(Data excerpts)
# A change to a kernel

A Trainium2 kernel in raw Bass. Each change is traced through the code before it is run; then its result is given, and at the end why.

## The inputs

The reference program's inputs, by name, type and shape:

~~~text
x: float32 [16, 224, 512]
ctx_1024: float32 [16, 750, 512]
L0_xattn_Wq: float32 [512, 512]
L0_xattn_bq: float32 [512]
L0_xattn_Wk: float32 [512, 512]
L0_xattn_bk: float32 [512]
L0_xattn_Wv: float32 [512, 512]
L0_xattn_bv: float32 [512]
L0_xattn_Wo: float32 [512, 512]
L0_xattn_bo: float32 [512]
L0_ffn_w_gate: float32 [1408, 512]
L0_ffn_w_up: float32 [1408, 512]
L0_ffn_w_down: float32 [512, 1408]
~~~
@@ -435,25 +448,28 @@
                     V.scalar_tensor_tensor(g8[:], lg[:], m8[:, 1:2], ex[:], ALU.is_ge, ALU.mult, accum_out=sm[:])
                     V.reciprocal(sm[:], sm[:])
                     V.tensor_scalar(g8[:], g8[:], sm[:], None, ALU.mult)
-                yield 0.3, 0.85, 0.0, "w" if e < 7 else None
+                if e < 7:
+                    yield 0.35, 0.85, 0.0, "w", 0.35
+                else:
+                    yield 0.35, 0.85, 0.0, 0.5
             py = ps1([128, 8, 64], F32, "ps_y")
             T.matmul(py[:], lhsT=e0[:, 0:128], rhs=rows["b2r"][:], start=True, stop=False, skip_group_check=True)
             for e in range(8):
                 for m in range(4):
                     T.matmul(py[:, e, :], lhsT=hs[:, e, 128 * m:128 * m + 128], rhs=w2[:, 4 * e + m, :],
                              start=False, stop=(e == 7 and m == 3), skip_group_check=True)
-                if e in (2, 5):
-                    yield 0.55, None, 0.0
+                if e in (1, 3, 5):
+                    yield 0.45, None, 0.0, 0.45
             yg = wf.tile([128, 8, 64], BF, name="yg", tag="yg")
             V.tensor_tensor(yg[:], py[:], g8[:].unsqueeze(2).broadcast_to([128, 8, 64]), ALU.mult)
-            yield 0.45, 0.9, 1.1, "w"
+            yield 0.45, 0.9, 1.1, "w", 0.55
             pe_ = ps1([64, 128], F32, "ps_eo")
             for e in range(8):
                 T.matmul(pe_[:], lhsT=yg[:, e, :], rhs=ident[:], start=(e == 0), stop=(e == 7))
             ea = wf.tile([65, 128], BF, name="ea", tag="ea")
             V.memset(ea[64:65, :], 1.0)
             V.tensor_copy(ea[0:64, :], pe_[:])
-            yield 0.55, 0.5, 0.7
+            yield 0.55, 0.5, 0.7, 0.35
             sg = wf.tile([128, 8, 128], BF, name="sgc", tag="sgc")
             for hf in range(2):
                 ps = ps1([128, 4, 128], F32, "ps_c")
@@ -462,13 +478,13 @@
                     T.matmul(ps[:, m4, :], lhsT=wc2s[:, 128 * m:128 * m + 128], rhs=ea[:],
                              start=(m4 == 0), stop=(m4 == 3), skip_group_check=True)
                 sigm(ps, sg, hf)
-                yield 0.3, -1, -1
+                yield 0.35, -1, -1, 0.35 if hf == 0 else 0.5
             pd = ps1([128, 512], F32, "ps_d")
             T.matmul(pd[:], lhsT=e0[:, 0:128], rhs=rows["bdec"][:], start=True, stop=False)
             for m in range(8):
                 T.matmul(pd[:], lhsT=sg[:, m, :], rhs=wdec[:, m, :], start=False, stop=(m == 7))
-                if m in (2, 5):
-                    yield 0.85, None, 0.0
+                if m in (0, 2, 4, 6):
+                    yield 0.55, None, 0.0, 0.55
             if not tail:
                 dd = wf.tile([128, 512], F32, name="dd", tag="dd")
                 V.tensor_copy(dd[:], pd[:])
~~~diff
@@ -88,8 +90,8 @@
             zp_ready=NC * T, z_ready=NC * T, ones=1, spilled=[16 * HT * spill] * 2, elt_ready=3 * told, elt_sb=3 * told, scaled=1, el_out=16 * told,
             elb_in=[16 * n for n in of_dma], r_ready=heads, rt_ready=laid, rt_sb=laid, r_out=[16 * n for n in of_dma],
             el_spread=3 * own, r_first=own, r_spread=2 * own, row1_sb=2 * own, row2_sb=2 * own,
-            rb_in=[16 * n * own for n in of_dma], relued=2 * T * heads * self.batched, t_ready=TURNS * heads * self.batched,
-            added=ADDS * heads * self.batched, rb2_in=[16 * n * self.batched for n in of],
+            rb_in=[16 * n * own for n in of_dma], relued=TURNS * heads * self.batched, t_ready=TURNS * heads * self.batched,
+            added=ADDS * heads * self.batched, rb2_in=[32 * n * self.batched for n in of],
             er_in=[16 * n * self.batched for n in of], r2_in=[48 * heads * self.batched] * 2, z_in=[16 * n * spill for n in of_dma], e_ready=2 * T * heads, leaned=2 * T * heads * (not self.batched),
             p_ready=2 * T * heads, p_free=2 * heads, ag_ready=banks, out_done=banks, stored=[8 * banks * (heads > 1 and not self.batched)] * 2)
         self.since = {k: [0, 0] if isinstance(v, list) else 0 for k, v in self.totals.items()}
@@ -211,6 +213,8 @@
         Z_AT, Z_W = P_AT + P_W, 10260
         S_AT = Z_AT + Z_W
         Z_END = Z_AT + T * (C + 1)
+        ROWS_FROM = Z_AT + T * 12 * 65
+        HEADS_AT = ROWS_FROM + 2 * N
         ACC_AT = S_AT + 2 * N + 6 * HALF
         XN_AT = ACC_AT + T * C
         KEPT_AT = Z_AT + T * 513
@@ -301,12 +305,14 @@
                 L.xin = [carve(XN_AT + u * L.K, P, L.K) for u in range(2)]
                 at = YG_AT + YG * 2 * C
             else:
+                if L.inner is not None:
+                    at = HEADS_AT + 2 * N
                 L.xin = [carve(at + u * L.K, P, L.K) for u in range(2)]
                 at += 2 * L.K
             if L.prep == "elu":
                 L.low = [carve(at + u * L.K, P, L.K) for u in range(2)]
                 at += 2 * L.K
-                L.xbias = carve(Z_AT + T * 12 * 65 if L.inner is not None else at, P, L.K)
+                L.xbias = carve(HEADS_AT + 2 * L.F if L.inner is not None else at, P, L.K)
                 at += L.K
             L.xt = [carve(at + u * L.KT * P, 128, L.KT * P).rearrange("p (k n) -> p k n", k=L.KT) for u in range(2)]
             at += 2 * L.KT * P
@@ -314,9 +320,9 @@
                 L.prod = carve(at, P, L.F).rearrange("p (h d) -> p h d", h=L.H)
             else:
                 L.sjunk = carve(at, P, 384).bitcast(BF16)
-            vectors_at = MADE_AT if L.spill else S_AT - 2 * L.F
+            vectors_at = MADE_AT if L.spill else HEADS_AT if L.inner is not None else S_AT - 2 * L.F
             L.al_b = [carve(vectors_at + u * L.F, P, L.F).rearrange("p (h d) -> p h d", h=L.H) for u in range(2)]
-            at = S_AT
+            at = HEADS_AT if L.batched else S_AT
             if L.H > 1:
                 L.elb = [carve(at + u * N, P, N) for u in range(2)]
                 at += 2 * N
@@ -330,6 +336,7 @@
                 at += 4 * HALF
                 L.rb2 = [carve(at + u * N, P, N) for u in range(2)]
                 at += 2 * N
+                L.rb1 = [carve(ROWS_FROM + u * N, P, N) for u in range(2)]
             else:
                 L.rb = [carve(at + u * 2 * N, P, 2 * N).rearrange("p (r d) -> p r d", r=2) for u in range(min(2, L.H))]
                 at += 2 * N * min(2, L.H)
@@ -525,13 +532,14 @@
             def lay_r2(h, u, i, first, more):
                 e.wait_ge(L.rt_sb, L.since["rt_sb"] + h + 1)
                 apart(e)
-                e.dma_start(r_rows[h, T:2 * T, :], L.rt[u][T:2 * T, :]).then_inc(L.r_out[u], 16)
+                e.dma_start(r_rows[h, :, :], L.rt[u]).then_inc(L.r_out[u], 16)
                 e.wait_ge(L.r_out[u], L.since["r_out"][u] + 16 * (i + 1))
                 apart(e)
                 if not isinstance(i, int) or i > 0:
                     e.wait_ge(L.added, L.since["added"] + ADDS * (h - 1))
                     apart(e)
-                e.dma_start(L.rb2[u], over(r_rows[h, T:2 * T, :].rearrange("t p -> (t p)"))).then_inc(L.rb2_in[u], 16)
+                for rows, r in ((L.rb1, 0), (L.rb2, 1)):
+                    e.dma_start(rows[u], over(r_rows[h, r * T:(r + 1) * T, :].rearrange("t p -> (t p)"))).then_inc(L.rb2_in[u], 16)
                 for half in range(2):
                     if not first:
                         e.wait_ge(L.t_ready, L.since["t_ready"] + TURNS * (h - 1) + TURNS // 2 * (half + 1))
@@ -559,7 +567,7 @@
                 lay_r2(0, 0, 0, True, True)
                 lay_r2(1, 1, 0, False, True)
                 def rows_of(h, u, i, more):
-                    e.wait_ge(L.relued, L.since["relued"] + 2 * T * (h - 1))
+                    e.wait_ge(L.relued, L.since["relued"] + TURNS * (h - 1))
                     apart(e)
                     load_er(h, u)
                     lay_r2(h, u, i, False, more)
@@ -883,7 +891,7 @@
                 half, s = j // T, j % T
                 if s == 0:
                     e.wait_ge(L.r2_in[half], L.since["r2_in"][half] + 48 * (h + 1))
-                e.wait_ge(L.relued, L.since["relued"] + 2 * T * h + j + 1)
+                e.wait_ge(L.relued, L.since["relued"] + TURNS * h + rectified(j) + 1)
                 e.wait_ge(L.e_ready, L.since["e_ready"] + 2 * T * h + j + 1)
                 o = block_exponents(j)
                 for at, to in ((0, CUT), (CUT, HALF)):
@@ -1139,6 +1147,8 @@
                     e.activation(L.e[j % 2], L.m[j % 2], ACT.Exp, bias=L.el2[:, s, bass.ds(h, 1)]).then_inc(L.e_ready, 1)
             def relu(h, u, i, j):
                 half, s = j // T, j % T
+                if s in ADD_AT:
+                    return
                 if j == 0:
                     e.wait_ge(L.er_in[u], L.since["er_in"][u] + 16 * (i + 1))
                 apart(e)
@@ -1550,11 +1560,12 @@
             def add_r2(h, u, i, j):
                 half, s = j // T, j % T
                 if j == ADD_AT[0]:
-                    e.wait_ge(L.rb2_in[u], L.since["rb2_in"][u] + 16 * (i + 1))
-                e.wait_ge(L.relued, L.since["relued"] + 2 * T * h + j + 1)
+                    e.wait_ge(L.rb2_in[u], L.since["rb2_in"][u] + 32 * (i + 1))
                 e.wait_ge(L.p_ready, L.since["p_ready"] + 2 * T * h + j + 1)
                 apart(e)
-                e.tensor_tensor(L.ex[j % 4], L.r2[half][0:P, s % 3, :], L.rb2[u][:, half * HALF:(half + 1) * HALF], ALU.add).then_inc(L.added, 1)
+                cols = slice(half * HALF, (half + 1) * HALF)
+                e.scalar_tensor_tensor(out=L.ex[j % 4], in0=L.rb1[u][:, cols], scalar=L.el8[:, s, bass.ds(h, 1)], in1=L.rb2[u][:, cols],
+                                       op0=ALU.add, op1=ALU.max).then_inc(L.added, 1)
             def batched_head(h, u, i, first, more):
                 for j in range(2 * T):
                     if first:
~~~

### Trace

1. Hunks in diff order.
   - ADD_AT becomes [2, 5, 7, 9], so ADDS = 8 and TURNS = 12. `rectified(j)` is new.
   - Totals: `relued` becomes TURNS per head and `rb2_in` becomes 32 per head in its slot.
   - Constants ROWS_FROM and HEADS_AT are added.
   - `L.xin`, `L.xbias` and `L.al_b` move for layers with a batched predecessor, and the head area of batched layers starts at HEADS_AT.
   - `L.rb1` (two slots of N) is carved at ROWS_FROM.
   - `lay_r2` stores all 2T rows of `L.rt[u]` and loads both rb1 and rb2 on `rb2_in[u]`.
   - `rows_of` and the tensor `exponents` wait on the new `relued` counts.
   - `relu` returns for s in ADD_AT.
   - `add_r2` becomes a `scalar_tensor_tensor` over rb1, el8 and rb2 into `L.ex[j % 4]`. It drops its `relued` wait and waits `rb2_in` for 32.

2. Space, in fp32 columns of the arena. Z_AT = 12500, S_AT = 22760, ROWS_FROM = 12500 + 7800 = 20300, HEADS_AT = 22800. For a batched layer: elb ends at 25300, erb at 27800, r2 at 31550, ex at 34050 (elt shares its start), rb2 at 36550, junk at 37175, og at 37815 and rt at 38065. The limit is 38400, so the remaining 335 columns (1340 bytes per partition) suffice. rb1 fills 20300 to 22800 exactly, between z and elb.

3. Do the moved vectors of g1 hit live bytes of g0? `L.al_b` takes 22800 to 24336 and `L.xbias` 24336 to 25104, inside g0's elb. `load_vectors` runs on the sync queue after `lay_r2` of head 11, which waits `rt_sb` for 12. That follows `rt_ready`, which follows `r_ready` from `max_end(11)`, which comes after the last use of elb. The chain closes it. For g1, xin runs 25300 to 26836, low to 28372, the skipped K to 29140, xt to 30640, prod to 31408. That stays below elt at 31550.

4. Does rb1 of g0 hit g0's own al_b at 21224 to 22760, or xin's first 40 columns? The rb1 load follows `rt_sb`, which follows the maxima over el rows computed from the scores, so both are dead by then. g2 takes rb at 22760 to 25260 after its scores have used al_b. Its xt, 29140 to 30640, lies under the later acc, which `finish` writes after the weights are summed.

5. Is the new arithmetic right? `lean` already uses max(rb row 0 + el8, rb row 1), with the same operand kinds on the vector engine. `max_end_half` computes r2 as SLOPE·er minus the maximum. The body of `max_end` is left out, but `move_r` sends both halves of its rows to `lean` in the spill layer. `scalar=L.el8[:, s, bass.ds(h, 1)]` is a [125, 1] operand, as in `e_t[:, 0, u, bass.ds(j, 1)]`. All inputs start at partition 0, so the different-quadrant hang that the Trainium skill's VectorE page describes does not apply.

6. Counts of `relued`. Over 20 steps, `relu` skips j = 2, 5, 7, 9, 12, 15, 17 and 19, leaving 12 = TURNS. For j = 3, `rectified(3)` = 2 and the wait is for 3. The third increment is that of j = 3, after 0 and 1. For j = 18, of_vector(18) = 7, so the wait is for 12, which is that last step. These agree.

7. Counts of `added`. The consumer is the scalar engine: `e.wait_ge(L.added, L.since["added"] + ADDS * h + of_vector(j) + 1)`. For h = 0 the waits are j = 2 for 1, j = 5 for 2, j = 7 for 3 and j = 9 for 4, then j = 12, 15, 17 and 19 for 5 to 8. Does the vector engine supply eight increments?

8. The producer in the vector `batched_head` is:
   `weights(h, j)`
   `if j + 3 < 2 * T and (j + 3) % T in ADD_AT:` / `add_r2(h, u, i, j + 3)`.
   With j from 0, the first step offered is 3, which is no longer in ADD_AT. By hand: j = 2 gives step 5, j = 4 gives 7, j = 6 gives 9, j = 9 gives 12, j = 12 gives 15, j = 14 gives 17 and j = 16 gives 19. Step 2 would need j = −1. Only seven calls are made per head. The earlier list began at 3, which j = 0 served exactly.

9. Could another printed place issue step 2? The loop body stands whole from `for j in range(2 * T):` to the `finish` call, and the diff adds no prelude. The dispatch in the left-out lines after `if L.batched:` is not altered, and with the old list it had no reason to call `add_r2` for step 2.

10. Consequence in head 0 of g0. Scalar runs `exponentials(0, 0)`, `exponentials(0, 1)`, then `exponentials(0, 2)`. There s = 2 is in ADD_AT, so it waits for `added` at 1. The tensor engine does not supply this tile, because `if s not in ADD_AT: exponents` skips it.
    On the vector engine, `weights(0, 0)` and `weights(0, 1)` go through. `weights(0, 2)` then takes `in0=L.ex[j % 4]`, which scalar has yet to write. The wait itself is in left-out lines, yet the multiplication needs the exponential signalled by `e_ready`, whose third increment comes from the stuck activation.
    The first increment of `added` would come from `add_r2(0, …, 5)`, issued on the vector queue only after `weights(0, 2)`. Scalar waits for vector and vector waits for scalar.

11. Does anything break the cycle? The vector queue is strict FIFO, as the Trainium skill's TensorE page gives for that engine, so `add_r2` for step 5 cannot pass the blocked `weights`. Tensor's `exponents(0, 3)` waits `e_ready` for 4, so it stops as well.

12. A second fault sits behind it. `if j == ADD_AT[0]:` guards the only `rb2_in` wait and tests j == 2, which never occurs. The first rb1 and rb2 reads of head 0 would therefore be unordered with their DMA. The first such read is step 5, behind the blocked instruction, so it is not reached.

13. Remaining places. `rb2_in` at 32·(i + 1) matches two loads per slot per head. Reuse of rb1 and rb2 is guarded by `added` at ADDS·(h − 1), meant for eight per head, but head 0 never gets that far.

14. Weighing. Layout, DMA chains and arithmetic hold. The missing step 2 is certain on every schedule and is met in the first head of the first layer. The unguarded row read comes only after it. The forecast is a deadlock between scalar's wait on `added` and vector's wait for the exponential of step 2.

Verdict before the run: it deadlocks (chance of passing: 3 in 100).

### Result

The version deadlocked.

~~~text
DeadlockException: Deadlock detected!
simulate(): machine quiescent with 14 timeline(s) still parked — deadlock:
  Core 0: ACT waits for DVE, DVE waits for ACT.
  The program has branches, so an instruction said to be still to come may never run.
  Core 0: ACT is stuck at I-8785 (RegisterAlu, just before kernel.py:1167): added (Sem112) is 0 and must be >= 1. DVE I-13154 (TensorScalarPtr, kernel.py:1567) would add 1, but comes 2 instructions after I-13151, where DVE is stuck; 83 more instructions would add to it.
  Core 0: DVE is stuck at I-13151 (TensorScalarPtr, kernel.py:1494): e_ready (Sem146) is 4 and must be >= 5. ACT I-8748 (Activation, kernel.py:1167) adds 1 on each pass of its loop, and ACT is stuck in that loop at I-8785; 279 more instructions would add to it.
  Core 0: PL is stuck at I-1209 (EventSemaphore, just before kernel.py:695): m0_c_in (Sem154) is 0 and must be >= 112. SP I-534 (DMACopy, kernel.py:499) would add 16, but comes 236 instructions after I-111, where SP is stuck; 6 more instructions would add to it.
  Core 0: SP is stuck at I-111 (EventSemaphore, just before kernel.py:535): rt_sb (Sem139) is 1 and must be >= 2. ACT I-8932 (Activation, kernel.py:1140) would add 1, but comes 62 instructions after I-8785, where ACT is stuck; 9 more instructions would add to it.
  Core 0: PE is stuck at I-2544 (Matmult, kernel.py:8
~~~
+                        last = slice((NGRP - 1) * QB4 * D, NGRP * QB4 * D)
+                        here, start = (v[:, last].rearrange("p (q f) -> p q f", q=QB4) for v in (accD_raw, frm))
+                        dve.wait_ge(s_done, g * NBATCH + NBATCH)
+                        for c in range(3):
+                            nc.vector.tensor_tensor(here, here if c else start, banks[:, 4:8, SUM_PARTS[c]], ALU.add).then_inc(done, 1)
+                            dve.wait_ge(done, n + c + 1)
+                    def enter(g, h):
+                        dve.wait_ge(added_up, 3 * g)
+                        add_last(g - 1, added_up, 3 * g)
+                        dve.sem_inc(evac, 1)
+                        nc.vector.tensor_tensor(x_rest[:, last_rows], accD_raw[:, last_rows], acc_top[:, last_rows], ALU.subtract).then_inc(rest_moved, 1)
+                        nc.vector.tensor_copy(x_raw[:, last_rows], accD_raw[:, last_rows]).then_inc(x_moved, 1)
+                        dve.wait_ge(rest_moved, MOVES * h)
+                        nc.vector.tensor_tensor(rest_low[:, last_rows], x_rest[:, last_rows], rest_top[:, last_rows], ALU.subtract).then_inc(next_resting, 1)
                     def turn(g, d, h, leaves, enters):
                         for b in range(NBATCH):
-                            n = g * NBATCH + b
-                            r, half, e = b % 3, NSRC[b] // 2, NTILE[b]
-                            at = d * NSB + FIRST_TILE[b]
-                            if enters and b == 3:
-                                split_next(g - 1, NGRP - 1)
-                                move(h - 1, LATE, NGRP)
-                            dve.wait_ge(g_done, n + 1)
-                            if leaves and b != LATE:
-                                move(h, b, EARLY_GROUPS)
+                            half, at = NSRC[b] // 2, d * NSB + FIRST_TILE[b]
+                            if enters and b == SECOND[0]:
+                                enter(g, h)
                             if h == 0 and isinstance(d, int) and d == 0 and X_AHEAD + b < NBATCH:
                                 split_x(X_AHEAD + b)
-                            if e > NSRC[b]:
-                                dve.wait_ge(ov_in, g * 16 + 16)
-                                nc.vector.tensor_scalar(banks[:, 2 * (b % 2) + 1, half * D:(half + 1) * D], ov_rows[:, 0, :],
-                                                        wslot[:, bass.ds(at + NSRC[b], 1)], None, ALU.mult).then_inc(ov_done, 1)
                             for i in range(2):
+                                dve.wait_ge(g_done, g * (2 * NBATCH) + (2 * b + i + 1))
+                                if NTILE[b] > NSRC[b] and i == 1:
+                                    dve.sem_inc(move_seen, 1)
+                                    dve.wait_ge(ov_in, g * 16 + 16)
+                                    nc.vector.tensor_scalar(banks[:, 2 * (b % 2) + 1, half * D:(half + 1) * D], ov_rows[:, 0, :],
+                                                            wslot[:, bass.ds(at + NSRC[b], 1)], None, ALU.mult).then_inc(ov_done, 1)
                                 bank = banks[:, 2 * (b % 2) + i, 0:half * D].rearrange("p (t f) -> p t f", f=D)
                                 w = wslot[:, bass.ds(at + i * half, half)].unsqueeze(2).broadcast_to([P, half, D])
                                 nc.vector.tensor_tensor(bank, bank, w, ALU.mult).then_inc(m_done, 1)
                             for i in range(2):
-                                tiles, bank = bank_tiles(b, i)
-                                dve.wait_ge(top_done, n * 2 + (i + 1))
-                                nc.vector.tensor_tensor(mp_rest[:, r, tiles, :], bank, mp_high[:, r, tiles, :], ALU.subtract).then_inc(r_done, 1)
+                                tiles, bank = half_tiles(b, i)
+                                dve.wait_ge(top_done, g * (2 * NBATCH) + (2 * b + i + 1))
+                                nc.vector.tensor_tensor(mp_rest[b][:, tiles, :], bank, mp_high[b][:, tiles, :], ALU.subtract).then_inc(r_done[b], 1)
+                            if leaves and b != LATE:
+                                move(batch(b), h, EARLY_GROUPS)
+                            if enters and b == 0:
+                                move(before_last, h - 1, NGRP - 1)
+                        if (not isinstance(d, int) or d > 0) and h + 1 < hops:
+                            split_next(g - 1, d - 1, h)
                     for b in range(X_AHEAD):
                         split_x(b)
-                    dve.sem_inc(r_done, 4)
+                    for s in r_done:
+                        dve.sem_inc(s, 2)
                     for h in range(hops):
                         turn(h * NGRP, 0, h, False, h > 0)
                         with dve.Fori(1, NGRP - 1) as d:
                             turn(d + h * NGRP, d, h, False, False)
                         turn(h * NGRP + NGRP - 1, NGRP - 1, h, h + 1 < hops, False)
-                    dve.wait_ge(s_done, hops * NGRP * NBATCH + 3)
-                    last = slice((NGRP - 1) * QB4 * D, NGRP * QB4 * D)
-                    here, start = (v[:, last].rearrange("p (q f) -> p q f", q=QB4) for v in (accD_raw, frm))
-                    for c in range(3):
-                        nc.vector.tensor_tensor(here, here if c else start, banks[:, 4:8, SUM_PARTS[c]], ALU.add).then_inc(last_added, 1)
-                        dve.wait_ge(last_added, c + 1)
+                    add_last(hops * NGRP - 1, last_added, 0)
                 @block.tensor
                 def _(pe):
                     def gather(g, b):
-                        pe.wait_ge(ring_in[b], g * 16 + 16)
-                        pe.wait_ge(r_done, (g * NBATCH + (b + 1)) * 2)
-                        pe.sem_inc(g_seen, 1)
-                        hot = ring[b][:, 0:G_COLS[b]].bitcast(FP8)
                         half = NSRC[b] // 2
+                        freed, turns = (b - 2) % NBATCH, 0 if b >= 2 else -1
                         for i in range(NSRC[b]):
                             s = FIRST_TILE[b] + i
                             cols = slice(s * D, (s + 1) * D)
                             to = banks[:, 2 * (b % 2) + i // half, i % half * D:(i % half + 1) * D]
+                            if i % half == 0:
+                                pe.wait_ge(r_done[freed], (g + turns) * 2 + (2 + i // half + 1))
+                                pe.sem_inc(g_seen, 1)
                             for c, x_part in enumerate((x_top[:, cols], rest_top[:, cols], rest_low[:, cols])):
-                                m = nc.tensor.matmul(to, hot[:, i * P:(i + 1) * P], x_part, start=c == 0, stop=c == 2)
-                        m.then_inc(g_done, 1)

→ TASK TO COMPLETE
Could you return exactly the stretch of the data above that starts at the line with "The version deadlocked." and ends at the line with "The program has", both lines included?

→ ANSWER TO THIS EXERCISE
The version deadlocked.

~~~text
DeadlockException: Deadlock detected!
simulate(): machine quiescent with 14 timeline(s) still parked — deadlock:
  Core 0: ACT waits for DVE, DVE waits for ACT.
  The program has branches, so an instruction said to be still to come may never run.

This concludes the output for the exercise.